Intermediate Physics for Medicine and Biology: The Physics of Viruses

Russ Hobbie and I don’t talk much about viruses in Intermediate Physics for Medicine and Biology. The closest we come is in Chapter 1, when discussing Distances and Sizes.

Viruses are tiny packets of genetic material encased in protein. On their own they are incapable of metabolism or reproduction, so some scientists do not even consider them as living organisms. Yet, they can infect a cell and take control of its metabolic and reproductive functions. The length scale of viruses is one-tenth of a micron, or 100 nm.

In response to the current Covid-19 pandemic, today I’ll present a micro-course about virology and suggest ways physics contributes to fighting viral diseases.

I’m sometimes careless about distinguishing between the severe acute respiratory syndrome coronavirus 2 (SARS-CoV-2) and the Covid-19 disease it produces. I’ll try to be more careful today. In this post, I’ll refer to SARS-CoV-2 as “the coronavirus” and let virologists worry about the distinctions between different types of coronaviruses. The “2” at the end of SARS-CoV-2 differentiates it from the similar virus responsible for the 2002 SARS epidemic.

The coronavirus, with its
spike proteins (red) extending outward.
This image is produced by the
Center for Disease Control and Prevention.

The coronavirus is an average sized virus: about 100 nm in diameter. It is enclosed in a lipid bilayer that contains three transmembrane proteins: membrane, envelope, and spike. The spike proteins are the ones that stick out of the coronavirus and give it a crown-like appearance. They’re also the proteins that are recognized by receptors on the host cell and initiate infection. A drug that would interfere with the binding of the spike protein to a receptor would be a potential Covid-19 therapy. A fourth protein, nucleocapsid, is enclosed inside the lipid bilayer and surrounds the genetic material.

Viruses can encode genetic information using DNA or RNA. The coronavirus uses a single strand of messenger RNA, containing about 30,000 bases. For those who remember the central dogma of molecular biology—DNA is transcribed to messenger RNA, which is translated into protein—will know that the RNA of the coronavirus can be translated using the cell’s protein synsthesis machinery, located mainly in the ribosomes. However, only one protein is translated directly: the RNA-dependent RNA polymerase. This enzyme catalyzes the production of more messenger RNA using the virus’s RNA as a template. It is the primary target for the antiviral drug remdesivir. RNA replication lacks the mechanisms to correct errors that cells use when copying DNA, so it is prone to mutations. Fortunately, the coronavirus doesn’t seem to be mutating too rapidly, which makes the development of a vaccine feasible.

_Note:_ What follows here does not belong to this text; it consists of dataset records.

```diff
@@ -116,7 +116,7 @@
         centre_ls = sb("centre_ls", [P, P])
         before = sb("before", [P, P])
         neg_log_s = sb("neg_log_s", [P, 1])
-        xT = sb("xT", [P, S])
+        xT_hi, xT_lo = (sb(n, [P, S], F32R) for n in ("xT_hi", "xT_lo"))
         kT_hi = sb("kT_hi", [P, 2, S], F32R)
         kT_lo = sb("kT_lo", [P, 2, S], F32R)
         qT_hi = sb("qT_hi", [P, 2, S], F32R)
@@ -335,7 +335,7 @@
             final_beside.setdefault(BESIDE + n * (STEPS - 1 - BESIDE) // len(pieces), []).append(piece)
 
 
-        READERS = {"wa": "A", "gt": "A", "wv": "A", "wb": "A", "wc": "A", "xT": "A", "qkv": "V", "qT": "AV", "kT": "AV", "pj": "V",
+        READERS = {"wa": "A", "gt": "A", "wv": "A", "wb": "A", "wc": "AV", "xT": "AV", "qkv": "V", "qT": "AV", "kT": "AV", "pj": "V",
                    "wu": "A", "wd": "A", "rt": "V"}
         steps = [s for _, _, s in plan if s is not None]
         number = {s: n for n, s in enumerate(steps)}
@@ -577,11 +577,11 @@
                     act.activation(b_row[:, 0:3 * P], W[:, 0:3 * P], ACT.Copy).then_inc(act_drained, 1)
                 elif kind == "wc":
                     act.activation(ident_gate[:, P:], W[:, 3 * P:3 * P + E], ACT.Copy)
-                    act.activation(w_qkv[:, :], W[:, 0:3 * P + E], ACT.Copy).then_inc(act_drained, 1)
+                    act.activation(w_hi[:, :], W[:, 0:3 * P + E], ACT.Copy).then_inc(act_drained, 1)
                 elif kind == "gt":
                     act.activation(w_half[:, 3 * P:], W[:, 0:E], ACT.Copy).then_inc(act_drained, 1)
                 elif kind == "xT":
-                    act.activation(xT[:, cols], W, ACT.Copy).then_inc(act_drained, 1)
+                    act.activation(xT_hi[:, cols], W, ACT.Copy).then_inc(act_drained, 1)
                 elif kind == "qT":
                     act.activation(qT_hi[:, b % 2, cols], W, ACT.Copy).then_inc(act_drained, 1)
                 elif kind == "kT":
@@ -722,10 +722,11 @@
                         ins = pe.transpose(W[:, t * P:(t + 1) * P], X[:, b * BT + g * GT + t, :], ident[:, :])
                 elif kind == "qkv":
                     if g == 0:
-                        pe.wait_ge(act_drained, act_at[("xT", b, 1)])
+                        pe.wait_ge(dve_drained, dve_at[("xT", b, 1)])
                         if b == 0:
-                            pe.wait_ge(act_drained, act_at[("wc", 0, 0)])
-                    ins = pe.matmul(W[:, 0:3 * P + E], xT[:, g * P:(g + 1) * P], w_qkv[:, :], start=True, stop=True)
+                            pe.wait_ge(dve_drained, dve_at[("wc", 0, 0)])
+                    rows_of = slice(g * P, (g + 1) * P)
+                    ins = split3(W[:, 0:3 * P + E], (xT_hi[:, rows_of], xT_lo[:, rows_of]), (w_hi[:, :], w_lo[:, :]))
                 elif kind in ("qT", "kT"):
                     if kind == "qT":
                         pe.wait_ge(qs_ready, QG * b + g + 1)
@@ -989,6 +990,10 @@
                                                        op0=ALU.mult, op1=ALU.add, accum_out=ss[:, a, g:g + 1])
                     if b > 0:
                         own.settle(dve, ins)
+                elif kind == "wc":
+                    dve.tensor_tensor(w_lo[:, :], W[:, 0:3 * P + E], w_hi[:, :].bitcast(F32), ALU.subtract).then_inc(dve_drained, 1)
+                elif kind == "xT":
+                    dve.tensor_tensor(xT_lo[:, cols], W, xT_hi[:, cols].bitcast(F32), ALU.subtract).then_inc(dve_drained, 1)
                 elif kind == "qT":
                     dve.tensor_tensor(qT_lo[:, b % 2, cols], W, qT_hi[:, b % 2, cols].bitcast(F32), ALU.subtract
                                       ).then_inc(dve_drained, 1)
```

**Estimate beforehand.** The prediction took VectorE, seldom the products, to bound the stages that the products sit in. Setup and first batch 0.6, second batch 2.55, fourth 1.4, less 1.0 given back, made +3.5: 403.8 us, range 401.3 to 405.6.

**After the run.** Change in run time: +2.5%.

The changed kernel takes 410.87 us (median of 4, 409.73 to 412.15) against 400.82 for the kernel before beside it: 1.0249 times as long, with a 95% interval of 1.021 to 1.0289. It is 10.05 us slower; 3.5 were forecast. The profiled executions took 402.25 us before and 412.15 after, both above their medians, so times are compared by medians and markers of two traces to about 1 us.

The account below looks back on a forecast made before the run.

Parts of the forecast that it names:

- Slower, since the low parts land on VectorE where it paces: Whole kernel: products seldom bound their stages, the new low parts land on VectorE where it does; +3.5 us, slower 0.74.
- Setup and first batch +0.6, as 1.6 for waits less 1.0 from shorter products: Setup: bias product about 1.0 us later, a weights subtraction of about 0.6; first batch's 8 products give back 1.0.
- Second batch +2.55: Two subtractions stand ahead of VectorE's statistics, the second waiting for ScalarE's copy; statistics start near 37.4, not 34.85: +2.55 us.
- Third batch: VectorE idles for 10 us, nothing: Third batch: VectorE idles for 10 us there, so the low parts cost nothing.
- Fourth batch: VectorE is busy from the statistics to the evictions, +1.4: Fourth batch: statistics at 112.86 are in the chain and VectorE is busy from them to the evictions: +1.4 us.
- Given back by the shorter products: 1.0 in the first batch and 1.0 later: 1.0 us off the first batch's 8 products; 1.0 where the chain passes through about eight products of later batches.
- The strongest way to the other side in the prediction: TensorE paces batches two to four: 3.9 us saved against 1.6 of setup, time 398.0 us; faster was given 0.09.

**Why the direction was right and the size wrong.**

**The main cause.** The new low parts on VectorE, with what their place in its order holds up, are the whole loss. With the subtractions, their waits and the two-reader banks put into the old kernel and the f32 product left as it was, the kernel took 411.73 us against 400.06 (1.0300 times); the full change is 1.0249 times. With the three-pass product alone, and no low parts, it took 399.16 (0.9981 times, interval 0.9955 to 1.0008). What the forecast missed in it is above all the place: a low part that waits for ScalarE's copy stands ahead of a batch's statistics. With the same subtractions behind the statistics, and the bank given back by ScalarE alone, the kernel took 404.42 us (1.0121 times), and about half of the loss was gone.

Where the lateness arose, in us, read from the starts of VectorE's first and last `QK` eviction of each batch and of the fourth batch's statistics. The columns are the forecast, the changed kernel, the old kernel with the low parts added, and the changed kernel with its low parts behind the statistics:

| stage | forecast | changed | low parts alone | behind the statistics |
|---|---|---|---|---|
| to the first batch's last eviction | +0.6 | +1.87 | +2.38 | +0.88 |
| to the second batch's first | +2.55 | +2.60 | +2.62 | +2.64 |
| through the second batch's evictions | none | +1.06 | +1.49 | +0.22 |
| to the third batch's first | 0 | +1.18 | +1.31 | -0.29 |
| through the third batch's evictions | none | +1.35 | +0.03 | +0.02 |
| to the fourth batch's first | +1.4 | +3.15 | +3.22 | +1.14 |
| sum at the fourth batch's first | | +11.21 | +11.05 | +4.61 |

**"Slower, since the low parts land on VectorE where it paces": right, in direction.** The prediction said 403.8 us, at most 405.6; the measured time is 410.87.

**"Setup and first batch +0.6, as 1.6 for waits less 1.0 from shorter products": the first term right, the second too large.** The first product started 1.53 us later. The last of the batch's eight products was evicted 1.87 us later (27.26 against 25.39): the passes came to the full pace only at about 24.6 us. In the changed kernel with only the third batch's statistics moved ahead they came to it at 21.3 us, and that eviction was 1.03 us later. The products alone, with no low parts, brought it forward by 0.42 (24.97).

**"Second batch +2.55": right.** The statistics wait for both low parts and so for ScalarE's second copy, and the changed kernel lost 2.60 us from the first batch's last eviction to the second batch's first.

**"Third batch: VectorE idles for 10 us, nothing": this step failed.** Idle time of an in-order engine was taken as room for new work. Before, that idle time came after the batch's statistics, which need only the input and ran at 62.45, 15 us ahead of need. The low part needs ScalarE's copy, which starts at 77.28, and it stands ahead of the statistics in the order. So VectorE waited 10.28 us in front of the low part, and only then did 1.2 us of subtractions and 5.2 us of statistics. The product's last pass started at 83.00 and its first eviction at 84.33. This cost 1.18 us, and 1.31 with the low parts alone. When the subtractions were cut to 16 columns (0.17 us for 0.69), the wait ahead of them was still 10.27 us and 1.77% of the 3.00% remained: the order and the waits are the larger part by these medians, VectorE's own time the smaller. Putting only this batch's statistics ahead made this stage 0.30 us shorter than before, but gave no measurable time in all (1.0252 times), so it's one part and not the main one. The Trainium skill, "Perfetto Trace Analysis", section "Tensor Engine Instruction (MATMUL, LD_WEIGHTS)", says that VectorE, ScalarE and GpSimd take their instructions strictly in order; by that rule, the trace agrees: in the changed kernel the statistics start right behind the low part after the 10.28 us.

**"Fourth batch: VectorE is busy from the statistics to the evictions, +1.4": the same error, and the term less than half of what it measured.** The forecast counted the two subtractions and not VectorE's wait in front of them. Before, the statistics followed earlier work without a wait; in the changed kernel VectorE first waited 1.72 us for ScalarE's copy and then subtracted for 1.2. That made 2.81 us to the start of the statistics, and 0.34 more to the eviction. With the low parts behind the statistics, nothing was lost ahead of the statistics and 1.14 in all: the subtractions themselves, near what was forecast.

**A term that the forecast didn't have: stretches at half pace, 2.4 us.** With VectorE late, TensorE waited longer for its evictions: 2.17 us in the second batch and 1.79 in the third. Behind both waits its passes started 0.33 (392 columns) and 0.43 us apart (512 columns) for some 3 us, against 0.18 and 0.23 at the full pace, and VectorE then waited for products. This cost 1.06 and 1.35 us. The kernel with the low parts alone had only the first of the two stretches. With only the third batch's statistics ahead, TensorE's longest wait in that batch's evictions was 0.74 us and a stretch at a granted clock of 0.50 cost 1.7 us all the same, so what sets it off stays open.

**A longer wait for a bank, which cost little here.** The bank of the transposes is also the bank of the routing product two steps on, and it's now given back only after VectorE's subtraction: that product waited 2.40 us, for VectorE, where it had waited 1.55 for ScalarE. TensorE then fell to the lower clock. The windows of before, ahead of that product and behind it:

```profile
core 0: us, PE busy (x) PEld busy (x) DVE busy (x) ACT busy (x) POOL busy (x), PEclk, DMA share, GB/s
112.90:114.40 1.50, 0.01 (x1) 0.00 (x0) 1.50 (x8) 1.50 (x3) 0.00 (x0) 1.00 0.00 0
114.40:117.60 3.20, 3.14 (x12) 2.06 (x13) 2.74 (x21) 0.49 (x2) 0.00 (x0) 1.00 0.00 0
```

The life cycle of the coronavirus consists of 1) binding of the spike protein to an angiotensin-converting enzyme 2 (ACE2) receptor on the extracellular surface of a target cell, 2) injection of the virus RNA, along with the nucleocapsid protein, into the cell, 3) translation of the RNA-dependent RNA polymerase by the cell’s ribosomes and protein synthesis machinery, 4) production of multiple copies of messenger RNA using the RNA-dependent RNA polymerase, 5) translation of this newly-formed messenger RNA to make all the proteins needed for virus production, 6) assembly of virus particles inside the cell, and 7) release of the virus from an infected cell by a process called exocytosis.

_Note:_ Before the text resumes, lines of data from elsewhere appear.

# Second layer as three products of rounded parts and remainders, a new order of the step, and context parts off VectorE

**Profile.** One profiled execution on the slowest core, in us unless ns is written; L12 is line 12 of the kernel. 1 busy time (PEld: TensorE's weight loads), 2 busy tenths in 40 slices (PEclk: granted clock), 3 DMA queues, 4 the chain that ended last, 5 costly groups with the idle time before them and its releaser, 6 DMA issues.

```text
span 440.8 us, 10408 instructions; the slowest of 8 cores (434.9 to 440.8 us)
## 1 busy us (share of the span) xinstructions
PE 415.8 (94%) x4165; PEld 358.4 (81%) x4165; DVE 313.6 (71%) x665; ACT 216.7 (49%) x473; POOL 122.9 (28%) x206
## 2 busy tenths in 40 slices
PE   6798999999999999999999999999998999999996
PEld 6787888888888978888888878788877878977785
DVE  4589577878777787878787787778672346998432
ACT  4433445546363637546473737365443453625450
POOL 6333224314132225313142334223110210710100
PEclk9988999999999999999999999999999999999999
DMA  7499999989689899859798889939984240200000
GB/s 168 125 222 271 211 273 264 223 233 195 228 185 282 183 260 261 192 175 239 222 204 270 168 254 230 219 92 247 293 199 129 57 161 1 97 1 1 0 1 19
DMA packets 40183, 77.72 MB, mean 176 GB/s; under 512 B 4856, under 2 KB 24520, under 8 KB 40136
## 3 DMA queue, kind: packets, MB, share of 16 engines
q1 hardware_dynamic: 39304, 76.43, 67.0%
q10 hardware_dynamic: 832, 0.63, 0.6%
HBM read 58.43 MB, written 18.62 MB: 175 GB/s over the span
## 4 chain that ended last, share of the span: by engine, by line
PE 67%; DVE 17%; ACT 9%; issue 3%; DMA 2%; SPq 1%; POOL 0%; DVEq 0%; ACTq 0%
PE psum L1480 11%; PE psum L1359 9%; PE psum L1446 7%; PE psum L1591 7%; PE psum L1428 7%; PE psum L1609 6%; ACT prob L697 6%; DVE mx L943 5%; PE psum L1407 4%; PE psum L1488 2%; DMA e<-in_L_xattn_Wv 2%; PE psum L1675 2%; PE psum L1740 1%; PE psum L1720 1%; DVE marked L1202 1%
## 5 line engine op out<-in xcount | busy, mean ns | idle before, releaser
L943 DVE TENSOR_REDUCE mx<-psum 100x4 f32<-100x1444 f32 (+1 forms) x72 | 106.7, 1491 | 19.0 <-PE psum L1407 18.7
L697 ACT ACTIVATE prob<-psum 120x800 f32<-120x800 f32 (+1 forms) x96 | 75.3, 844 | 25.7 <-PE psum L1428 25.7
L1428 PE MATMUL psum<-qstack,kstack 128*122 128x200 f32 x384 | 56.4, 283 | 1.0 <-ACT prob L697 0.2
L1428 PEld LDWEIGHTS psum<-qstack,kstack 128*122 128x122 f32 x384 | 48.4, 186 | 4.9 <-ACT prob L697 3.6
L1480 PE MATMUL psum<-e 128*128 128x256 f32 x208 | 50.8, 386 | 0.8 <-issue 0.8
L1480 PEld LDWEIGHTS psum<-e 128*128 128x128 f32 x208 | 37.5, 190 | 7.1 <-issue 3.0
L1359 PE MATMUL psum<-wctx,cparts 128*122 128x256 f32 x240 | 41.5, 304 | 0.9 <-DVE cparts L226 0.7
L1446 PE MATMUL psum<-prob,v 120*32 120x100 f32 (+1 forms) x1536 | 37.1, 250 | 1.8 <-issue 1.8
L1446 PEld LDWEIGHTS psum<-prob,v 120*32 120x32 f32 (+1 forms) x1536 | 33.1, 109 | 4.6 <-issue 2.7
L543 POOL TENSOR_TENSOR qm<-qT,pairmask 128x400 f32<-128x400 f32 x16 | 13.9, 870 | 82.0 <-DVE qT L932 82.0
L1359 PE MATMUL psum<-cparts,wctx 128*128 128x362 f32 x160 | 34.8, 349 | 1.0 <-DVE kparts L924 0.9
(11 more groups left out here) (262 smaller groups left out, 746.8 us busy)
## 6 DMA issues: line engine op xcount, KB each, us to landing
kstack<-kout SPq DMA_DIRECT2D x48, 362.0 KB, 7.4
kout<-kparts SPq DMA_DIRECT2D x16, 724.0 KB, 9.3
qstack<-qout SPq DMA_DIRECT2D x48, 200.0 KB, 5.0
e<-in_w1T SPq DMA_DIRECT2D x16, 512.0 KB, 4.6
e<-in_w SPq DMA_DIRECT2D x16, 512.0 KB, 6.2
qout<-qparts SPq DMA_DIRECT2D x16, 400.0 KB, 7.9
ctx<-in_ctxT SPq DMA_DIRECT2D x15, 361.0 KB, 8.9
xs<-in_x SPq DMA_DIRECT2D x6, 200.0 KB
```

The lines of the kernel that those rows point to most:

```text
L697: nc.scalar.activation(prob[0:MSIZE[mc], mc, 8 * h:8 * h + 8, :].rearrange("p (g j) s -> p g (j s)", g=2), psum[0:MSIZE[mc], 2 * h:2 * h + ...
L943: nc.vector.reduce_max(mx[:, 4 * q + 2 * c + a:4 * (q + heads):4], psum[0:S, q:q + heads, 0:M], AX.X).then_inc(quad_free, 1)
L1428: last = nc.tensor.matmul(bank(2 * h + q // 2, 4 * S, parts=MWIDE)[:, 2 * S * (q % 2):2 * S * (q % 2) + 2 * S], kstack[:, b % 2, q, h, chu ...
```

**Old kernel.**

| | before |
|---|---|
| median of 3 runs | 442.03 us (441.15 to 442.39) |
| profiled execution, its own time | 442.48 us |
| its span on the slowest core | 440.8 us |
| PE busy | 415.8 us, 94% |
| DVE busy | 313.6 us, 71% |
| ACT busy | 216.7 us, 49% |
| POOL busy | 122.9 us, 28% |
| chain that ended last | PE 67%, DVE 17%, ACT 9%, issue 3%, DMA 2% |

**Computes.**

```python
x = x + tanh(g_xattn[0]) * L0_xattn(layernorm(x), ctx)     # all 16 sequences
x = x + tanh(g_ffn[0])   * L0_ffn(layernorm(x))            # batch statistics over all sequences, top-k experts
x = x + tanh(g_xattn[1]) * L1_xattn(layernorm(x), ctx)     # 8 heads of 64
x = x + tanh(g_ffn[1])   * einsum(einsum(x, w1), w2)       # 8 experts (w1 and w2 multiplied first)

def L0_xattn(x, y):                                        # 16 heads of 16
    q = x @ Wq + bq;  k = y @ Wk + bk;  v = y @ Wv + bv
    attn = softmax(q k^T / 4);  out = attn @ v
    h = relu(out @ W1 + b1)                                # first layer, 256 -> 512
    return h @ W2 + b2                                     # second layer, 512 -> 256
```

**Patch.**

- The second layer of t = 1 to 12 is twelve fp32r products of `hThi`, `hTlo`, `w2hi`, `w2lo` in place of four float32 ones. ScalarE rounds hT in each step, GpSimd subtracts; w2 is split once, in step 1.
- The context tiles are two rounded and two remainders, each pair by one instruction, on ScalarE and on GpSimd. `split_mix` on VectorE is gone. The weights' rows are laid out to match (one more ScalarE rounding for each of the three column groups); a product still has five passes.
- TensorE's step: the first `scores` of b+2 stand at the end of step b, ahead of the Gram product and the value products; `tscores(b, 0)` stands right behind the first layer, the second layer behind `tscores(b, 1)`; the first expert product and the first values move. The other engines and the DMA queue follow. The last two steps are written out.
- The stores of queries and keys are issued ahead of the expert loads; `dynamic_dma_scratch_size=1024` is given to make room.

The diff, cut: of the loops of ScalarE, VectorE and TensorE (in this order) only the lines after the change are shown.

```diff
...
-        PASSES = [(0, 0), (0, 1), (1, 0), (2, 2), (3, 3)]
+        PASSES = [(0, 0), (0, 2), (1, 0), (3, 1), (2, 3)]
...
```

Our body responds to the coronavirus by producing antibodies, Y-shaped proteins about 10 nm in size that can bind specifically to an antigen. Antibodies formed in response to Covid-19 bind with the spike protein on the coronavirus’s surface. The details about how this antibody blocks the binding of the spike protein to the ACE2 receptor in our bodies is not entirely clear yet. Such knowledge could be helpful in designing a Covid-19 vaccine.

How can physics contribute to defeating Covid-19? I see several ways. 1) X-ray diffraction is one method to determine the structure of macromolecules, such as the coronavirus’s spike protein and the RNA-dependent RNA polymerase. 2) An Electron microscope can image the coronavirus and its macromolecules. Viruses are too small to resolve using an optical microscope, but (as discussed in Chapter 14 of IPMB) using the wave properties of electrons we can obtain high-resolution images. 3) Computer simulation could be important for predicting how different molecules making up the coronavirus interact with potential drugs. Such calculations might need to include not only the molecular structure but also the mechanism for how charged molecules interact in body fluids, often represented using the Poisson-Boltzmann equation (see Chapter 9 of IPMB). 4) Mathematical modeling is needed to describe how the coronavirus spreads through the population, and how our immune system responds to viral infection. These models are complex, and require the tools of nonlinear dynamics (learn more in Chapter 10 of IPMB).

Ultimately biologists will defeat Covid-19, but physicists have much to contribute to this battle. Together we will overcome this scourge.